No imagino dos actividades culturales más diversas y, sin embargo, observo que ambas se entreveran en mis días de cinéfilo y lector. Me explico. Leo en Azorín:

“¿Cómo podemos graduar, apreciar, definir, la impresión que nos produce una lectura? Se tiene generalmente en cuenta el libro, no se tiene en cuenta, las más de las veces, la 'receptividad cerebral', es decir, un mundo de circunstancias sutiles, indefinibles, relativas a nuestro estado orgánico –psicológico, patológico– y al 'momento' de la lectura, y que son precisamente los que hacen que amemos un libro o que lo detestemos.”

Luego concluye:

“Cuando de tantas etéreas, sutiles contingencias depende la impresión que produce la lectura, ¿cómo echaremos sobre un libro una sentencia definitiva, inapelable, después de una primera lectura?”

Añado yo que, al menos, la lectura de un libro sí puede detenerse, dejarse, retomarse. Uno puede adaptar el ritmo de lectura a sus biorritmos cerebrales, corporales, de sueño, lucidez o de cansancio. Podemos volver más adelante a un pasaje oscuro o intuido entre las brumas de la somnolencia. Somos dueños del freno y la velocidad.

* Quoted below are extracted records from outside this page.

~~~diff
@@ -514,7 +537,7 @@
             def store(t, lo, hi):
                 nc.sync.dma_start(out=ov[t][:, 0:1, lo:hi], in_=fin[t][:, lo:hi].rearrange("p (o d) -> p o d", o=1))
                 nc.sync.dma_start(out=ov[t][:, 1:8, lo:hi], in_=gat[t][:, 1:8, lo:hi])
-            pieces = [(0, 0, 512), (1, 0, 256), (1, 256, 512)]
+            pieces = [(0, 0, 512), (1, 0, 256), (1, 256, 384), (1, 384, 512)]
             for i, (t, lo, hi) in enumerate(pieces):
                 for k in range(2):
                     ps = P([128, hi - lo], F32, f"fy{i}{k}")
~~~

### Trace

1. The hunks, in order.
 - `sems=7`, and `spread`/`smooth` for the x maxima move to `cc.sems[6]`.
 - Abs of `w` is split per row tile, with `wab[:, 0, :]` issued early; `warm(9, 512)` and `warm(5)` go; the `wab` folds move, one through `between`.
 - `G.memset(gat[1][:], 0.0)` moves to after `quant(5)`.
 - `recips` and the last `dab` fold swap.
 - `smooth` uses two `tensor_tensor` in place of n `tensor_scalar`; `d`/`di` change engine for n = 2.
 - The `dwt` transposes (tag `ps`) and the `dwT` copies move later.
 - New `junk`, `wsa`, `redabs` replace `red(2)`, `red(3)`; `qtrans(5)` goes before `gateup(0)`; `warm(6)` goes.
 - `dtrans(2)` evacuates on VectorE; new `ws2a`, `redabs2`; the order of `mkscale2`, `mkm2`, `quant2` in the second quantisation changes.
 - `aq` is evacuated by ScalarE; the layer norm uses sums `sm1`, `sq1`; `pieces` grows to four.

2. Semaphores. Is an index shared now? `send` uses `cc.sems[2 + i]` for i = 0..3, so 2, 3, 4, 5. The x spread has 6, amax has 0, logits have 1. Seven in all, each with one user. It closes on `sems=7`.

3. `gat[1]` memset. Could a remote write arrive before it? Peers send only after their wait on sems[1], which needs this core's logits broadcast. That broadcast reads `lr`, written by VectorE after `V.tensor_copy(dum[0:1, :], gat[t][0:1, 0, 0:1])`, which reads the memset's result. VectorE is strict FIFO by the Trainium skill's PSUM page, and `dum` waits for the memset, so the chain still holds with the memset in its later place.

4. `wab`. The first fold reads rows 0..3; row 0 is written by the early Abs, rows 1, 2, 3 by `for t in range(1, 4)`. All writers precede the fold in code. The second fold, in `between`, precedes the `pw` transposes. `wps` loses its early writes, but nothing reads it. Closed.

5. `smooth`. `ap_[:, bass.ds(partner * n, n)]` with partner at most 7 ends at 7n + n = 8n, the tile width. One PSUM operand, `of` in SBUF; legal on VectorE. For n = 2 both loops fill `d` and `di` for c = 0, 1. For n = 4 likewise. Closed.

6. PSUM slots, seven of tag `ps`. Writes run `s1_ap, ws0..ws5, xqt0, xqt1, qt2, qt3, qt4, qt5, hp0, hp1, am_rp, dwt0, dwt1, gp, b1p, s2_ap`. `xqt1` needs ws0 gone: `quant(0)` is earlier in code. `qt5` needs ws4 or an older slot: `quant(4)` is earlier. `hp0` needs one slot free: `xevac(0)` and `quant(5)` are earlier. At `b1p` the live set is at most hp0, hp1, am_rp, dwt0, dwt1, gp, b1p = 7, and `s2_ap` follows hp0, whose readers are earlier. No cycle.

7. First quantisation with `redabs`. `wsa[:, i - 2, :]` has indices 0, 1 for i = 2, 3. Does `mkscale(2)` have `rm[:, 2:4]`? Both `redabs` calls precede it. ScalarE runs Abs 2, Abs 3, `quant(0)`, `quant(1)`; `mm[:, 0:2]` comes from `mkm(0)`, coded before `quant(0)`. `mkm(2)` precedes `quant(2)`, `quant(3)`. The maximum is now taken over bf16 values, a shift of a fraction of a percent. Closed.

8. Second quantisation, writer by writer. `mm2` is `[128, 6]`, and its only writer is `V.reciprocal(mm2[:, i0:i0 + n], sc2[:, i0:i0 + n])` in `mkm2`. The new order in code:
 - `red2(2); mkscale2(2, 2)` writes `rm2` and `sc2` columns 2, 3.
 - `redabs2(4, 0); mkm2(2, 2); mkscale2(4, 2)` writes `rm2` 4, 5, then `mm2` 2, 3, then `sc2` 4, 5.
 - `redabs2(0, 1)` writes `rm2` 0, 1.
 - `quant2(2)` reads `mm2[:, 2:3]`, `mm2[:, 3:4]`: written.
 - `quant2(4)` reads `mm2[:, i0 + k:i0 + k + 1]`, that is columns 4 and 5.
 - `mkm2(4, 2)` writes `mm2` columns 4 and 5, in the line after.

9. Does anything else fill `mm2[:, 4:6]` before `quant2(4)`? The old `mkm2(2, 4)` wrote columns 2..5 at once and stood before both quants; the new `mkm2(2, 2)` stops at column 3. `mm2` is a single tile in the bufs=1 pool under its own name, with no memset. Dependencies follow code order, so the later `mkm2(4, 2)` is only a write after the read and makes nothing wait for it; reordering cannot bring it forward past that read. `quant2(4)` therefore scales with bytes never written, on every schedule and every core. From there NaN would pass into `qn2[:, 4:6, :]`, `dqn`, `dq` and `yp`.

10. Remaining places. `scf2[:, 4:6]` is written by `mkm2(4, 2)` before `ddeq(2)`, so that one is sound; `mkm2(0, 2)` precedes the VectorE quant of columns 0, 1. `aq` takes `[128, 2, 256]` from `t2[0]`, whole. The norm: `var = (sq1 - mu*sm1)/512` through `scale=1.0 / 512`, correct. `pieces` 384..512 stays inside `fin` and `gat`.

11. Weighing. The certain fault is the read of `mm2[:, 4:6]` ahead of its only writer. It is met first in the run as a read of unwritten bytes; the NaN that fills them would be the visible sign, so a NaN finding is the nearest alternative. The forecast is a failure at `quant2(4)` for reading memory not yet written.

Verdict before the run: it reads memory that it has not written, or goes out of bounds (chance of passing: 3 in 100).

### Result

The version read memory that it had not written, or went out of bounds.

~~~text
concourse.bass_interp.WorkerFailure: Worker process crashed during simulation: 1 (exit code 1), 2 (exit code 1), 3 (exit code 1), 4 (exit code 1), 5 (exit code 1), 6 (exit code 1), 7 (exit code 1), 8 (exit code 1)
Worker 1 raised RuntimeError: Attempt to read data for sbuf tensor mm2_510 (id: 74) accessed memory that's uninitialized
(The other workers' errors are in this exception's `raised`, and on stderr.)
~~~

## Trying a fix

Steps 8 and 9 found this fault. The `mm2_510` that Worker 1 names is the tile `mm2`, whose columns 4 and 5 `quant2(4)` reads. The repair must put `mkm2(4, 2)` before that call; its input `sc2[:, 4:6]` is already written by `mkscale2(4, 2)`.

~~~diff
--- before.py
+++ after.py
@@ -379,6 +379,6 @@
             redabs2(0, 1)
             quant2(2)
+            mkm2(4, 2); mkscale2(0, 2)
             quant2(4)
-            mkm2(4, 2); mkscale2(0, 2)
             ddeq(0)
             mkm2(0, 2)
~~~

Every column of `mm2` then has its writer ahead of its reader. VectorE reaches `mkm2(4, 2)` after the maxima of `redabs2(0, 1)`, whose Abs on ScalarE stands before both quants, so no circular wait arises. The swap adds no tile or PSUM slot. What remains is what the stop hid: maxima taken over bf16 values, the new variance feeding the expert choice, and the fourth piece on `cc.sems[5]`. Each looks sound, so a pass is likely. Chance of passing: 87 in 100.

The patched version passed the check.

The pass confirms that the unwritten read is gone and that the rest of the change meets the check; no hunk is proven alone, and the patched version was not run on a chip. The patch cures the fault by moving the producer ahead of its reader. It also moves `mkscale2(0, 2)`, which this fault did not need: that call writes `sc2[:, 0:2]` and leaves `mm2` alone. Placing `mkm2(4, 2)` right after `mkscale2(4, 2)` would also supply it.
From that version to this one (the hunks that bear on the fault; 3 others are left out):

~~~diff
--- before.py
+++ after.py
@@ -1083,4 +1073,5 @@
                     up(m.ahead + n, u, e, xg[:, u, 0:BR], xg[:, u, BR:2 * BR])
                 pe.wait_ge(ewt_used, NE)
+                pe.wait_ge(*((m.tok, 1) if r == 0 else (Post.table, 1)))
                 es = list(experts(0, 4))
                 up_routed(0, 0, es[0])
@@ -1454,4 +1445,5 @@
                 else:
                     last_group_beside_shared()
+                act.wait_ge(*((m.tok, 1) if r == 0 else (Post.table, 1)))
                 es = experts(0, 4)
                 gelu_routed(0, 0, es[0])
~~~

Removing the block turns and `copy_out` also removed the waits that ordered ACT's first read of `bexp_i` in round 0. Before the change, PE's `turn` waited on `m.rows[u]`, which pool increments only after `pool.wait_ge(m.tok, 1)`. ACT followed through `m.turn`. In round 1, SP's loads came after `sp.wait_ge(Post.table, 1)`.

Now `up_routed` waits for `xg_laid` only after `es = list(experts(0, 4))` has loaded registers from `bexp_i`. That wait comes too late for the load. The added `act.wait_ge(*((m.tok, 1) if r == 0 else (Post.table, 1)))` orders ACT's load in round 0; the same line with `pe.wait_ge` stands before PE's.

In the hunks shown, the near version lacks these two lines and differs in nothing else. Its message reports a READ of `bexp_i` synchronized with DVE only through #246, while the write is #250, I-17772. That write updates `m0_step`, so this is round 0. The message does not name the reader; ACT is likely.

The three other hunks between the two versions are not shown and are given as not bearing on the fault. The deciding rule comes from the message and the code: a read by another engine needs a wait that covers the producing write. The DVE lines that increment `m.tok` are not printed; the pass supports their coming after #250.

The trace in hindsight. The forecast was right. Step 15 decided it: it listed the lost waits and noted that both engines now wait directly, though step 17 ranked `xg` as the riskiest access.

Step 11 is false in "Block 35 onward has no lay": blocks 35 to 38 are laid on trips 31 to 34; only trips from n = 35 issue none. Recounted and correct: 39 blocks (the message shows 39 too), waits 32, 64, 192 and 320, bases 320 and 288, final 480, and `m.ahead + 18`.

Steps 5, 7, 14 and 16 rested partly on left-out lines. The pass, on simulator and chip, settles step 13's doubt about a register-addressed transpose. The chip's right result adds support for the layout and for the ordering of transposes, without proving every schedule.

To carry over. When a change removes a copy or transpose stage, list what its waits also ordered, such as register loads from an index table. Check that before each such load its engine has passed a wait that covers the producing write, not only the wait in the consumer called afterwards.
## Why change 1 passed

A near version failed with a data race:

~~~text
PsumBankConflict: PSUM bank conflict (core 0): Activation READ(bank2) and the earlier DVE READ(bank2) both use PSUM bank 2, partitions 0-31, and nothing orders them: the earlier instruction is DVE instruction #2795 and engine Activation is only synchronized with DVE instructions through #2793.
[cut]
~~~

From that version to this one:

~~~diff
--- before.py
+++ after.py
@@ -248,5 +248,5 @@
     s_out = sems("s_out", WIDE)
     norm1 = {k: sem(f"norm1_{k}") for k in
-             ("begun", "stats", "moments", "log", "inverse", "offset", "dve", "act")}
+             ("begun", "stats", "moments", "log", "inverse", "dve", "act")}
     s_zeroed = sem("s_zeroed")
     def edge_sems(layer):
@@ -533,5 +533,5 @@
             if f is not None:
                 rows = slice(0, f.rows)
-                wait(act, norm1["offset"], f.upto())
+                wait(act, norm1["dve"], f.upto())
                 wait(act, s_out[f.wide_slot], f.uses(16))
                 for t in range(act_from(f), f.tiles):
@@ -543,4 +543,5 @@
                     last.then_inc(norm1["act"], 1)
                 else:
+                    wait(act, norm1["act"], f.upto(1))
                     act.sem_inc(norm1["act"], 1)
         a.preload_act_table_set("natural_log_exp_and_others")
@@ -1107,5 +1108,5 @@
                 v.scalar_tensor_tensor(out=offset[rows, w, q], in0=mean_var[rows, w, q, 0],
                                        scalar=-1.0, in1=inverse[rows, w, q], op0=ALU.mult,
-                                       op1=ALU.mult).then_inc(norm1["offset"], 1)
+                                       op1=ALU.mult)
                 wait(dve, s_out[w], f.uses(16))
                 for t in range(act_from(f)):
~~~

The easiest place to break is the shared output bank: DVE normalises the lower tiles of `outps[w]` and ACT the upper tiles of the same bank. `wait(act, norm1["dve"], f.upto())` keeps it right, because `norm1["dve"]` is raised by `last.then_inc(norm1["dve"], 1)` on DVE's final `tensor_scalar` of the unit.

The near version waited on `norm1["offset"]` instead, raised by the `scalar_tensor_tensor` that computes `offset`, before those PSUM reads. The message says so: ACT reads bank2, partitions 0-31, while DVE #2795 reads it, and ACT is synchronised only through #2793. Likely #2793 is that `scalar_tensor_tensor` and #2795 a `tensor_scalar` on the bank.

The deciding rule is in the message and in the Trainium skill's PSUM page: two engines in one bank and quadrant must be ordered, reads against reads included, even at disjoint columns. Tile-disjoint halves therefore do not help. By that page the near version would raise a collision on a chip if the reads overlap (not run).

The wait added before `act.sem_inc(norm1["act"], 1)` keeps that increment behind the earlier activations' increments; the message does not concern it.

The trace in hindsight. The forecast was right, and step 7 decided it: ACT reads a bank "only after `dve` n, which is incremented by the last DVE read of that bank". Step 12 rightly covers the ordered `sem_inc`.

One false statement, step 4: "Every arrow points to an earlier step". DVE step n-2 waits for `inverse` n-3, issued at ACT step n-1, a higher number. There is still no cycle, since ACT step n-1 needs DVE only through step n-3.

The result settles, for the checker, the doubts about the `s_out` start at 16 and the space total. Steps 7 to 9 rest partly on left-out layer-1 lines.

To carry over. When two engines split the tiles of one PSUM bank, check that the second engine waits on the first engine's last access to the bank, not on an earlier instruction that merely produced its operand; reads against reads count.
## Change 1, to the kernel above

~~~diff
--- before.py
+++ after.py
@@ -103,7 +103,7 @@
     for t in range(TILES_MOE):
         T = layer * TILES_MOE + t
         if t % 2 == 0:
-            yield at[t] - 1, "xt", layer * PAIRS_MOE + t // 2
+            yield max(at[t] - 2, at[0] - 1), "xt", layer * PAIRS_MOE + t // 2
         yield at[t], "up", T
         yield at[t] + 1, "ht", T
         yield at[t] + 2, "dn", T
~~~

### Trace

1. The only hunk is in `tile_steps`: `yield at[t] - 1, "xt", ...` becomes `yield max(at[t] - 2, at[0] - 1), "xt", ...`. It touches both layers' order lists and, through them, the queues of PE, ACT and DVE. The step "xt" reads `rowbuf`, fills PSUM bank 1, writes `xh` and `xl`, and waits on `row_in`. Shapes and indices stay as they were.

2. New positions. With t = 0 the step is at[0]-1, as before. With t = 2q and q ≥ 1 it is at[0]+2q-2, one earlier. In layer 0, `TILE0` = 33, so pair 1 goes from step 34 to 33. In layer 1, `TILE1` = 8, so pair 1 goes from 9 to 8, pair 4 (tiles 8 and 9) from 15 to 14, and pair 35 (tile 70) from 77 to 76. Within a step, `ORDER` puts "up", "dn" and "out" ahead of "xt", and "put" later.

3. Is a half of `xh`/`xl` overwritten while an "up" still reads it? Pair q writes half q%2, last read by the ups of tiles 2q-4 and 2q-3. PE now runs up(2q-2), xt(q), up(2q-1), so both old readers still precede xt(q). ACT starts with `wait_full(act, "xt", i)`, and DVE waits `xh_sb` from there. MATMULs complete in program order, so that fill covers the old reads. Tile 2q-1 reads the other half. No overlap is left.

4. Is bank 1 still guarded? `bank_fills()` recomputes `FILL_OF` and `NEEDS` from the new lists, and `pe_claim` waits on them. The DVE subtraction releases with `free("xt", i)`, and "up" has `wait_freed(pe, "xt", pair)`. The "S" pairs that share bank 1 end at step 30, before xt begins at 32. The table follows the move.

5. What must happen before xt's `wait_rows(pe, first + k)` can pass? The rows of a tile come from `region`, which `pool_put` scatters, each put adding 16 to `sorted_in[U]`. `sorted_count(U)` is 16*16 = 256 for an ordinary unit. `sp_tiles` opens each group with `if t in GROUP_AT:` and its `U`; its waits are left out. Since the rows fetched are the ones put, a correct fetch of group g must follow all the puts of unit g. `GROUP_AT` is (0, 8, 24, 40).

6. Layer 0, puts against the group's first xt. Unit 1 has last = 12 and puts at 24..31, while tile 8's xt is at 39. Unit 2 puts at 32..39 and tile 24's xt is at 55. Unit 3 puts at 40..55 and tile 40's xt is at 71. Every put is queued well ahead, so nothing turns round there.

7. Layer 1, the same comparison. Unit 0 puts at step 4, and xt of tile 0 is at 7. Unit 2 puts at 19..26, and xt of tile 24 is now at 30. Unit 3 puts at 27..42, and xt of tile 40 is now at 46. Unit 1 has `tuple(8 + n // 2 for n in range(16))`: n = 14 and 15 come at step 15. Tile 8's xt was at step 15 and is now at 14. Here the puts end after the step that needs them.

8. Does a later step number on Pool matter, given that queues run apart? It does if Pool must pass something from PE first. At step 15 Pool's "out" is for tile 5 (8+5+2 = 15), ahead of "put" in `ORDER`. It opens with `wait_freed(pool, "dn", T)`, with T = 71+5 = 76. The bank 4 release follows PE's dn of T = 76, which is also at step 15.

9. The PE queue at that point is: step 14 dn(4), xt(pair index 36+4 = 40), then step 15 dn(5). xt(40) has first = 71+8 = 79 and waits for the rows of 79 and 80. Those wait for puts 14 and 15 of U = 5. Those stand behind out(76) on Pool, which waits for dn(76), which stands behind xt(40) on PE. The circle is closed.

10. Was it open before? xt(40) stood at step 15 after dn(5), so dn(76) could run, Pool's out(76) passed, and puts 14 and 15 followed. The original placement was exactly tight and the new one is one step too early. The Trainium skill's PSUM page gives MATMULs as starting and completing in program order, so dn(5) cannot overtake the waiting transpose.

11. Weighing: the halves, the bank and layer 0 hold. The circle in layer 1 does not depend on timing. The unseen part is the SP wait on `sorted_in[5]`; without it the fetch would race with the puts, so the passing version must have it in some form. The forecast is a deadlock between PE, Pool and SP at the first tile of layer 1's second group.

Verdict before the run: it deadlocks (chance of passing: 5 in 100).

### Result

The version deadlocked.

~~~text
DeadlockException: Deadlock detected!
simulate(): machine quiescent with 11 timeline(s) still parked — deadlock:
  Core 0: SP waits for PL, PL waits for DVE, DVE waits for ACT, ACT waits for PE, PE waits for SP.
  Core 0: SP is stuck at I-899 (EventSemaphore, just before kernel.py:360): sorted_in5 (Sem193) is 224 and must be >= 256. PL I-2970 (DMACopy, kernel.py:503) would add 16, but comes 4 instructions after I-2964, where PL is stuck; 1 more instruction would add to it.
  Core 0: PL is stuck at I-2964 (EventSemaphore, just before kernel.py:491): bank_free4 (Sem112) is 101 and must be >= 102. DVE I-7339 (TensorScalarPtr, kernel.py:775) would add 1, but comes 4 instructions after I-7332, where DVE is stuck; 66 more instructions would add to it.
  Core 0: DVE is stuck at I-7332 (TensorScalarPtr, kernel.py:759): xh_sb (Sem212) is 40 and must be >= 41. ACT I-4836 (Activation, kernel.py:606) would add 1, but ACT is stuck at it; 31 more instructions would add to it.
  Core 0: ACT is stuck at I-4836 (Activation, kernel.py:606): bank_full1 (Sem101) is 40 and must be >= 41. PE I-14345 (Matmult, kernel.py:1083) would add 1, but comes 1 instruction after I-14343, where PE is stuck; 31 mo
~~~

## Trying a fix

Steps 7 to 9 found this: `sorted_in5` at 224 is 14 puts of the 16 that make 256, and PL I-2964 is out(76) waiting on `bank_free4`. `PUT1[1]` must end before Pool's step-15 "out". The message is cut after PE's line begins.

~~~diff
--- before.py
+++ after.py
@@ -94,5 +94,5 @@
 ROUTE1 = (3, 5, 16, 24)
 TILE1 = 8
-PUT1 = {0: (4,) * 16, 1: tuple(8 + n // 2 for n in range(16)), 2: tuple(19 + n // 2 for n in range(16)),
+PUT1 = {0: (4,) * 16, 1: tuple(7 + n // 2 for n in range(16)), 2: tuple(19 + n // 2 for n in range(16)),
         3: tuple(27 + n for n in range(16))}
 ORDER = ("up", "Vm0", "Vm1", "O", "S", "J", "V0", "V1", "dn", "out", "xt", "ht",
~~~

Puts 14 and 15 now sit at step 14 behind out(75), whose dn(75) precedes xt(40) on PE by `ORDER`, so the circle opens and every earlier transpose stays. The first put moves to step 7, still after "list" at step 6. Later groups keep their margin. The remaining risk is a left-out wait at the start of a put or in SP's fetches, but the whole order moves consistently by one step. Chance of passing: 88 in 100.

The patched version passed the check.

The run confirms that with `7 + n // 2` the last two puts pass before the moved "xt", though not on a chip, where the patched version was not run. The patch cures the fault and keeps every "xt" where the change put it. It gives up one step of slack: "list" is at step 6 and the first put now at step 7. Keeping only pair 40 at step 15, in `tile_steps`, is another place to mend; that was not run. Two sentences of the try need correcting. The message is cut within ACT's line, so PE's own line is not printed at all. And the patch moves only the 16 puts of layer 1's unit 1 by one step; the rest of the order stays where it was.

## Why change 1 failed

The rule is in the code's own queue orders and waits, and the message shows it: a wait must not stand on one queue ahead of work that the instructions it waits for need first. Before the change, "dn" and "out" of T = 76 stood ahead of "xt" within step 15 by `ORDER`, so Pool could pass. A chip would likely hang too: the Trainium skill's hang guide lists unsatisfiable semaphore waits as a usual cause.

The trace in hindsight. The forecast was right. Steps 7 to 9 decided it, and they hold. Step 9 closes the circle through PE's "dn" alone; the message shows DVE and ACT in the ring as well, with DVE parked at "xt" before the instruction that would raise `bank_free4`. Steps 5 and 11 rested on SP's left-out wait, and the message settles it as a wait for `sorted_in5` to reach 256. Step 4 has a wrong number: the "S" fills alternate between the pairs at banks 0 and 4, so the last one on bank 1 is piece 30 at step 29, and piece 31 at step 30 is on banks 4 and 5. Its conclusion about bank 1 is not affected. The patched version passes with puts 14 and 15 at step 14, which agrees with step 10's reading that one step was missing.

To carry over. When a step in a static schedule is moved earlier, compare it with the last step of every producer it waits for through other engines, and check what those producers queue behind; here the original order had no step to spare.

En cine –en cine, no en el proyector de casa, ni en la tele o el ordenador– el ritmo nos viene impuesto desde fuera. No podemos adaptar el visionado a las sutiles contingencias personales a que alude Azorín en los fragmentos que acabo de citar. Por tanto, ¿cómo echaremos sobre una película una sentencia definitiva, inapelable, después de un solo visionado?

Hou Hsiao-Hsien y Azorín comparten la afición por divagar. El uno por medio de la imagen; el otro de palabra. La acción no es el fuerte de ninguno de ellos: huyen de las grandes peripecias y tienden a fijarse en lo concreto. Hasta ahí sus puntos en común.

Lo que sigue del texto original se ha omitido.